Return the following from the records below: each line, word for word, starting with the line that contains "- median of" and going on through the line that contains "- ScalarE busy", with nothing outside that range.
<<<<
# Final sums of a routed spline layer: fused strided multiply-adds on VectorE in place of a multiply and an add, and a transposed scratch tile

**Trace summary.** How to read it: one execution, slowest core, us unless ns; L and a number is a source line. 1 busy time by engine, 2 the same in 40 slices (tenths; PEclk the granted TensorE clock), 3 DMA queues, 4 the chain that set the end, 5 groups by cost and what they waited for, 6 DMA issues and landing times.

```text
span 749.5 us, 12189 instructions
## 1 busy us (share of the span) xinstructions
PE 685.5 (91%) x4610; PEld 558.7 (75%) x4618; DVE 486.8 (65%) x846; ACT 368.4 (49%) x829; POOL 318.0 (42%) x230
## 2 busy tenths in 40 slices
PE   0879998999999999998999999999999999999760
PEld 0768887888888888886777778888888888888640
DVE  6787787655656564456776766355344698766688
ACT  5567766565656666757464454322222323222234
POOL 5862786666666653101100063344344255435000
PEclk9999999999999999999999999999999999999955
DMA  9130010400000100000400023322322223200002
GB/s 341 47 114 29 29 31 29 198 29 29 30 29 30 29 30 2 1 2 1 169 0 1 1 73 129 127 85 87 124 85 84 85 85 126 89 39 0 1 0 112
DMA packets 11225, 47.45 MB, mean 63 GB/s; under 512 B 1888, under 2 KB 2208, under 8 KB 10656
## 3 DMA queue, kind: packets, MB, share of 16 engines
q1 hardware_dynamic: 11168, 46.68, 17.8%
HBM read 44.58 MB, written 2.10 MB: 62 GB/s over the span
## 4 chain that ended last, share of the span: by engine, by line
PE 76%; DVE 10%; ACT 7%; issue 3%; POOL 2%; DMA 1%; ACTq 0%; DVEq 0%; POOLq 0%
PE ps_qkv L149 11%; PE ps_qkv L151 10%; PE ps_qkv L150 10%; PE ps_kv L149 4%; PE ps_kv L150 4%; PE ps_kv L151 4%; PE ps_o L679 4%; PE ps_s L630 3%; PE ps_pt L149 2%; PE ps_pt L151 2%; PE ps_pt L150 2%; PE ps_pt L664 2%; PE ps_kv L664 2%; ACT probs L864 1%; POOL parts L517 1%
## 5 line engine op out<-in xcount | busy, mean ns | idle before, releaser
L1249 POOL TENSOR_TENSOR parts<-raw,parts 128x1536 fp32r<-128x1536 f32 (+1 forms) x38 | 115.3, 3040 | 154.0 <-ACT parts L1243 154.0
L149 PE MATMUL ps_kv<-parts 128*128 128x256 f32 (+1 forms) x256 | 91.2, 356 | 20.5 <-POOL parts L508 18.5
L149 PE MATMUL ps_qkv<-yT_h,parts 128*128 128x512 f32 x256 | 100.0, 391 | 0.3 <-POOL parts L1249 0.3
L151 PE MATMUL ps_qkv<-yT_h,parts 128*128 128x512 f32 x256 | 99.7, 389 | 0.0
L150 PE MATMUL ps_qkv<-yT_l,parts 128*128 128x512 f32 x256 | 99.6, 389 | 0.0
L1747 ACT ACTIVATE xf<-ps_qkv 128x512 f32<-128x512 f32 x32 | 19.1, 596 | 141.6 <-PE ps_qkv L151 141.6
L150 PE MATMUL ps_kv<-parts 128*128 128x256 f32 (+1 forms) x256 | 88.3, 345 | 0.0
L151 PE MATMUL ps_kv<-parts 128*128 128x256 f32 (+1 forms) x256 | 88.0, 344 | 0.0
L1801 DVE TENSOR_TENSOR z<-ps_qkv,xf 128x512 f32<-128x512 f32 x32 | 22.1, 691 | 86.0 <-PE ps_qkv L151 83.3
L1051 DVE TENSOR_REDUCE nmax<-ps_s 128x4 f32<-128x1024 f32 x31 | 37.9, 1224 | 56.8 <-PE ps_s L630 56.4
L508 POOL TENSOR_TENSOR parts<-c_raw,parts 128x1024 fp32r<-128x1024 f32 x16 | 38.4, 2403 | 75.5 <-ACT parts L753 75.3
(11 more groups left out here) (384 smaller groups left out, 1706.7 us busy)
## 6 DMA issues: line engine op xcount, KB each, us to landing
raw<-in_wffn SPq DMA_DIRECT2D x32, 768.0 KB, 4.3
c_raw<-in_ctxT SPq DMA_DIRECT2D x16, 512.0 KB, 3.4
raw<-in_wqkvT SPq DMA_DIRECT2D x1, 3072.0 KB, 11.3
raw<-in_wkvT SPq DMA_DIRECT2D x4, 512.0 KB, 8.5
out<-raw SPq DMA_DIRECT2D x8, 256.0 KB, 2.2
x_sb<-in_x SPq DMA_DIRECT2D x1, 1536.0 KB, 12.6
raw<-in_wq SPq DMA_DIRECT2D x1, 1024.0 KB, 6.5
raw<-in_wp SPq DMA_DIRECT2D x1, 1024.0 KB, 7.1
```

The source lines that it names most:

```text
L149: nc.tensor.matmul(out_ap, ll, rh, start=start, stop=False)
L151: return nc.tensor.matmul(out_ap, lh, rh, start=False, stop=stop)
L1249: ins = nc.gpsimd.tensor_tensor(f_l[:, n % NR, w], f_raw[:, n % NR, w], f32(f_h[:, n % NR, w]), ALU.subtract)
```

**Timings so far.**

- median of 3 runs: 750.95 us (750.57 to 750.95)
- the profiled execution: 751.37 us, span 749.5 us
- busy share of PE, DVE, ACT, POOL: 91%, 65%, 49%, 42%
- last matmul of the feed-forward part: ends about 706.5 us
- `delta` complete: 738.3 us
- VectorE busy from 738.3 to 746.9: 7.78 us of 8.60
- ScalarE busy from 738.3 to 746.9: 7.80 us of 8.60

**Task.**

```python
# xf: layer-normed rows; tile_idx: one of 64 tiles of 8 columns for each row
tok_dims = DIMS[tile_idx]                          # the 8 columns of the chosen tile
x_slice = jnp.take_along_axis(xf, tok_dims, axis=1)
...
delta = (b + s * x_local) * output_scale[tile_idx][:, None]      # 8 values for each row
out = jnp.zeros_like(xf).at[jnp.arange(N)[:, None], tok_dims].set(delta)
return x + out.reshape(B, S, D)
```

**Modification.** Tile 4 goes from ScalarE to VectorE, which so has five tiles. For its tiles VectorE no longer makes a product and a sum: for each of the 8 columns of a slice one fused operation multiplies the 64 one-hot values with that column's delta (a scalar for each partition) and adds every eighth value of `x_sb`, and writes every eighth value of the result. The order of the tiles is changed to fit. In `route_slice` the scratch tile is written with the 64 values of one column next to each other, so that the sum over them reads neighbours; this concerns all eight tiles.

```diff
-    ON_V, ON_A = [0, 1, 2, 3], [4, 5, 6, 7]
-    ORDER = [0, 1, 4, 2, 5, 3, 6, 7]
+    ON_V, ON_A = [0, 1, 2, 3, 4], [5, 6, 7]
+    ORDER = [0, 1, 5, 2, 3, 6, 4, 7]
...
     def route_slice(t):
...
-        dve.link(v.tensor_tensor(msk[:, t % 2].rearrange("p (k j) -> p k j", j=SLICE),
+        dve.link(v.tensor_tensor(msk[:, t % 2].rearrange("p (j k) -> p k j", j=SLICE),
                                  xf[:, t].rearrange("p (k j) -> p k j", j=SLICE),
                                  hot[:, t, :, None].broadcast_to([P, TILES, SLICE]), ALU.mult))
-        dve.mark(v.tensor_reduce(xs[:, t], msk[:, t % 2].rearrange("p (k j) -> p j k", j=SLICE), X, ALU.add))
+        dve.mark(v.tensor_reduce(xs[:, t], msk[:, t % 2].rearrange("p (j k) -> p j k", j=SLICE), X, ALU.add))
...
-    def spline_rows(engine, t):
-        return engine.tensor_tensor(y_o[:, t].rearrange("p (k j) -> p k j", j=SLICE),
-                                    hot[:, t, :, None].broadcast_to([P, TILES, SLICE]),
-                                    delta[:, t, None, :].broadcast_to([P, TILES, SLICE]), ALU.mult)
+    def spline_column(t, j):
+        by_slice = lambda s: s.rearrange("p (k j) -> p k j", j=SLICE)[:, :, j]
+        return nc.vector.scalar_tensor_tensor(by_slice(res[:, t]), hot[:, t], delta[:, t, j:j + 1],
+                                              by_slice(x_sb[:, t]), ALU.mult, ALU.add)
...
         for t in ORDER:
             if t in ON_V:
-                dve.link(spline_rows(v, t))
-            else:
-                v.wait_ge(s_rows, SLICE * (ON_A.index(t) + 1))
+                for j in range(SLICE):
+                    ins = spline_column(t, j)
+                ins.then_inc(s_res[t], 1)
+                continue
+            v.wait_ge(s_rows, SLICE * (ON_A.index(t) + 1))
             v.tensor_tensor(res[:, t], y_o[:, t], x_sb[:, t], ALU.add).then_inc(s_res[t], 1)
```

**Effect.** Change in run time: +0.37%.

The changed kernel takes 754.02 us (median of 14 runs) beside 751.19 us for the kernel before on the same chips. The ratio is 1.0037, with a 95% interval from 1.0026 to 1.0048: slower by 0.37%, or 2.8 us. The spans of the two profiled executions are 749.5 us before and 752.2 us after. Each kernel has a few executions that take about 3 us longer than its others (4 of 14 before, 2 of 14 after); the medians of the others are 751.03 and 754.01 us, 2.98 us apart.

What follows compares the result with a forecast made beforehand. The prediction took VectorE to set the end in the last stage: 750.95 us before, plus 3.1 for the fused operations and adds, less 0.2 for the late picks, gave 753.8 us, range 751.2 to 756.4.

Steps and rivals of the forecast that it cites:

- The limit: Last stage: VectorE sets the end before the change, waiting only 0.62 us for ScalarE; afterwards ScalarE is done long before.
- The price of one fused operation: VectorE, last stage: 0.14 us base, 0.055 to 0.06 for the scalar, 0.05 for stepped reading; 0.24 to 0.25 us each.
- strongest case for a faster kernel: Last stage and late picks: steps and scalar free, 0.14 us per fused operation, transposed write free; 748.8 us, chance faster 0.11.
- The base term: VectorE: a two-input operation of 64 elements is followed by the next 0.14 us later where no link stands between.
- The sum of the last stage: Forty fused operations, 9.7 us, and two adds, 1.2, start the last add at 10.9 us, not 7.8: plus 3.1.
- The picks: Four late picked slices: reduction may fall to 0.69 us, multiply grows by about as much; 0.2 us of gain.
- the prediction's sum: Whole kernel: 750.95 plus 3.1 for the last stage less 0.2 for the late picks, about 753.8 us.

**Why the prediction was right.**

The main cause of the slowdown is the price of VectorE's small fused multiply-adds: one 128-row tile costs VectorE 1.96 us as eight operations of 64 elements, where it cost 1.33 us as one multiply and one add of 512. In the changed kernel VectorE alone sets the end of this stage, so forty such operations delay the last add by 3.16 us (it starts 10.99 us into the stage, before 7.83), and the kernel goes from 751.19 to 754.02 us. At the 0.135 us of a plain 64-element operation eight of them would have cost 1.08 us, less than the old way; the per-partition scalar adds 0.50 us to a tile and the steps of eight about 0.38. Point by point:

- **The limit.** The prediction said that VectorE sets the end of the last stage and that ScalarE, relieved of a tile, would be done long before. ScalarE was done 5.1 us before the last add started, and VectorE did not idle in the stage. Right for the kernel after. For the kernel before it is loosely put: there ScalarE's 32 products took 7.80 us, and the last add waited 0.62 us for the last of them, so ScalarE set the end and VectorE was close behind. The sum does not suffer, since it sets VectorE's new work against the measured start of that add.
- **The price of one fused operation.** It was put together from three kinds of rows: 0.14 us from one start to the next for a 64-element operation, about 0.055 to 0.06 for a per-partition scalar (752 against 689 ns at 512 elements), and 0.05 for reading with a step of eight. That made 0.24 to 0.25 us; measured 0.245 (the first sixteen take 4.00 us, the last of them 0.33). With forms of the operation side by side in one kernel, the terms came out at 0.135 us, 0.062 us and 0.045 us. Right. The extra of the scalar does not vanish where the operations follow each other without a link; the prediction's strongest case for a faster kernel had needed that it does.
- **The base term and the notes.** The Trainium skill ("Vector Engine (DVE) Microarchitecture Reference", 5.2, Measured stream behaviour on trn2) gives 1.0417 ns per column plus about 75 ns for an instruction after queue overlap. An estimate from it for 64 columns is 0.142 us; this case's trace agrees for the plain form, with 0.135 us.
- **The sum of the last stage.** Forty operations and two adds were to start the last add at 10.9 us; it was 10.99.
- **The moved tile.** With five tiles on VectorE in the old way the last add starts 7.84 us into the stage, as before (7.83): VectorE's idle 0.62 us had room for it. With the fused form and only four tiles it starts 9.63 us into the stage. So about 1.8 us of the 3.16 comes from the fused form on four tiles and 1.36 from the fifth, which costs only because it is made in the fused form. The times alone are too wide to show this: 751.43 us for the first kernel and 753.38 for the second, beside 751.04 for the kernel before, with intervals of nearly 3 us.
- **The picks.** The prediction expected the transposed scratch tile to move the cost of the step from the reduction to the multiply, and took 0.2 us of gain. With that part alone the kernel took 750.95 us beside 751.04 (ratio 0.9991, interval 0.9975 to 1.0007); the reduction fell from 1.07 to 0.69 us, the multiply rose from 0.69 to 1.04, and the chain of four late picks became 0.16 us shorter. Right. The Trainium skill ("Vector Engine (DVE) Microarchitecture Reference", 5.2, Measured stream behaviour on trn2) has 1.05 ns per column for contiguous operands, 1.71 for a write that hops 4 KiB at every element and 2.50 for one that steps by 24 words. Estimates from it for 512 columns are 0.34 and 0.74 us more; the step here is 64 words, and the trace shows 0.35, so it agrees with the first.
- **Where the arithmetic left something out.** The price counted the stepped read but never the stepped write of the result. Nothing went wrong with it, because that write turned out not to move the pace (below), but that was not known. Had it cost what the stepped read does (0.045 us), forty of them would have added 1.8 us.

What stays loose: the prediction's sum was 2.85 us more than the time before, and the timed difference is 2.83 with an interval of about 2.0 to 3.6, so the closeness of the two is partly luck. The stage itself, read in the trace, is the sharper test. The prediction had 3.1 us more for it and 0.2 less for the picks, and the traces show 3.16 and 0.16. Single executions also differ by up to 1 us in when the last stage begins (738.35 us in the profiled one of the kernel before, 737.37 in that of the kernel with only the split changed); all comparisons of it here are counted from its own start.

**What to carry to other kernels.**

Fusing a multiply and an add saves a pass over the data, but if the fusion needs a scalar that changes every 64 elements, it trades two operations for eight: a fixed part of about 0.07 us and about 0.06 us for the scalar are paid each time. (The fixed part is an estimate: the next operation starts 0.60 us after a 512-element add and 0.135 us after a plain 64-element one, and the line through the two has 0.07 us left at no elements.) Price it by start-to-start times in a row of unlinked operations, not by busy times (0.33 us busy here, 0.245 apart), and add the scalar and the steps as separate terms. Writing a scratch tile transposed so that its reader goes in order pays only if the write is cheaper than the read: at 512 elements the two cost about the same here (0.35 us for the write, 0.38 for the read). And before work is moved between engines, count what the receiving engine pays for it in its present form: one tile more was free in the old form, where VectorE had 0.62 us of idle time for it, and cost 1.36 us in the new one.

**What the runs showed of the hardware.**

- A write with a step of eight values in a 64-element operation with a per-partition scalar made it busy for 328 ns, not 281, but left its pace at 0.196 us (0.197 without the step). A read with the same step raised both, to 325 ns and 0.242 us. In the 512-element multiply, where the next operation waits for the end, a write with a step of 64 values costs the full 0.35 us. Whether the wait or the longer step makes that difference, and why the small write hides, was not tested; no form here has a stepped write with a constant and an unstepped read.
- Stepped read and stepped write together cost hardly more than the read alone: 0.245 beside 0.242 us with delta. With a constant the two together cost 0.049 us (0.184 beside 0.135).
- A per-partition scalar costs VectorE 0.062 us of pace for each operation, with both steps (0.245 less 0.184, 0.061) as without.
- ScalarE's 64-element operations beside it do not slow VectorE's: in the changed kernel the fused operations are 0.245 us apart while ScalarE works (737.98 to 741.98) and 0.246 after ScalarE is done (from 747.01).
>>>>
:: Answer box ::
- median of 3 runs: 750.95 us (750.57 to 750.95)
- the profiled execution: 751.37 us, span 749.5 us
- busy share of PE, DVE, ACT, POOL: 91%, 65%, 49%, 42%
- last matmul of the feed-forward part: ends about 706.5 us
- `delta` complete: 738.3 us
- VectorE busy from 738.3 to 746.9: 7.78 us of 8.60
- ScalarE busy from 738.3 to 746.9: 7.80 us of 8.60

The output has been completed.